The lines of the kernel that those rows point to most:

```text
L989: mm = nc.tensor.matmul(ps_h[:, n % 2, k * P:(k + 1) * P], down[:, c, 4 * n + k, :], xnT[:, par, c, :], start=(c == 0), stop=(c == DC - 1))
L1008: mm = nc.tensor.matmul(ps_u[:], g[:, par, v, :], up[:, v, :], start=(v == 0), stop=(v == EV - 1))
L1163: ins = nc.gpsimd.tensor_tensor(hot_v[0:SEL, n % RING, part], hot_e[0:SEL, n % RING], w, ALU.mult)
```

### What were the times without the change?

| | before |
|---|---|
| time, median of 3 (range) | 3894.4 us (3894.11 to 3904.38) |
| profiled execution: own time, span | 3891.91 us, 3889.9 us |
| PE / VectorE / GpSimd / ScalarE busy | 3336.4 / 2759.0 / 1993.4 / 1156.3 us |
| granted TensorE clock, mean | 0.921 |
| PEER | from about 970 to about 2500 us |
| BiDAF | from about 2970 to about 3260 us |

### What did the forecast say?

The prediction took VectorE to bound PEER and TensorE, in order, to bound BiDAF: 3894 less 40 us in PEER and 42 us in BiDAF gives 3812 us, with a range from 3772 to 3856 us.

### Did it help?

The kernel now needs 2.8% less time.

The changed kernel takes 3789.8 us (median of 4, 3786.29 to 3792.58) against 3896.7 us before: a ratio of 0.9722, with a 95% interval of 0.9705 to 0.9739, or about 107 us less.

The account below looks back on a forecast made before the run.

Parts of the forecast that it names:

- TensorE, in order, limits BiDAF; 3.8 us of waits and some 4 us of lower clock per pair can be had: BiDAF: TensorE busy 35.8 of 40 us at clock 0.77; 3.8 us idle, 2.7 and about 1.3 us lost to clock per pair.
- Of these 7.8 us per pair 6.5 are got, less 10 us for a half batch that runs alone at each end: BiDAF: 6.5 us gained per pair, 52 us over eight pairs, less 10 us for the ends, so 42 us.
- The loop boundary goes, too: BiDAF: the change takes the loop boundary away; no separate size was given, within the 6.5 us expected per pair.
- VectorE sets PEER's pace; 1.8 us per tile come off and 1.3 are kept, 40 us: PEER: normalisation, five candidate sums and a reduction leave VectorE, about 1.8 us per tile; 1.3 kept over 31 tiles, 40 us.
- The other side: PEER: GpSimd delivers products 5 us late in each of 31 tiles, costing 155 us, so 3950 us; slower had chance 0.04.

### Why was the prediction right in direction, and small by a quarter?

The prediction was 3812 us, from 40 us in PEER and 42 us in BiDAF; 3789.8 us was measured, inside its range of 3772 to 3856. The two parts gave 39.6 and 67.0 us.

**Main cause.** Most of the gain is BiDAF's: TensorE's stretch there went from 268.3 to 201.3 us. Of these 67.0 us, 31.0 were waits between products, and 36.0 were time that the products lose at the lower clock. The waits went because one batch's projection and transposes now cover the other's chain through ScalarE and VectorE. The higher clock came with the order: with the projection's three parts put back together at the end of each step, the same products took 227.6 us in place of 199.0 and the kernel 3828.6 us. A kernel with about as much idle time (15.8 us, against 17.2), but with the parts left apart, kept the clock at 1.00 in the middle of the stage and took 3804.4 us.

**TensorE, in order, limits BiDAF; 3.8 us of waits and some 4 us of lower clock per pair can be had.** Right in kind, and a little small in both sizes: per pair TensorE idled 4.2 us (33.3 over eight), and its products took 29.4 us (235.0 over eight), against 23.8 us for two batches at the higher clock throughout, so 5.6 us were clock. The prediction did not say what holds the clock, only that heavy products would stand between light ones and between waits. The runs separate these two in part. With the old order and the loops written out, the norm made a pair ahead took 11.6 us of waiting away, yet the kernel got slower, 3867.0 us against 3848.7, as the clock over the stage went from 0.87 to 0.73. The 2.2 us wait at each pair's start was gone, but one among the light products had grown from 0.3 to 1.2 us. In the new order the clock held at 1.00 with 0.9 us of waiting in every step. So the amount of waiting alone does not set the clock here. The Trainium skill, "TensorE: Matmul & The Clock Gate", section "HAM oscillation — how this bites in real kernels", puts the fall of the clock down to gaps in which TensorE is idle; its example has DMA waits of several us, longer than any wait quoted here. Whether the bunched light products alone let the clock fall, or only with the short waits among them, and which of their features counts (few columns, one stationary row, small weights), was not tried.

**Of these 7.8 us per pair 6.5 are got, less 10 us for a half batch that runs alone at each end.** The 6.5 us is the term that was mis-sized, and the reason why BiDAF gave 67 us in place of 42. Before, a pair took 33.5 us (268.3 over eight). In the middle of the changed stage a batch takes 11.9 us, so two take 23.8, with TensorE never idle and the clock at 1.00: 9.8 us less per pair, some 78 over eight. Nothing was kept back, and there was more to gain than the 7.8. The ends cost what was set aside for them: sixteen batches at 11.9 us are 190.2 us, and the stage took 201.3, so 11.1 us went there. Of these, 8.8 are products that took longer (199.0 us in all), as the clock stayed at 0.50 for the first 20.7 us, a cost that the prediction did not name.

Directions »
If a line of the records includes the string "tiles", copy it out.

Problem solution »
- VectorE sets PEER's pace; 1.8 us per tile come off and 1.3 are kept, 40 us: PEER: normalisation, five candidate sums and a reduction leave VectorE, about 1.8 us per tile; 1.3 kept over 31 tiles, 40 us.
- The other side: PEER: GpSimd delivers products 5 us late in each of 31 tiles, costing 155 us, so 3950 us; slower had chance 0.04.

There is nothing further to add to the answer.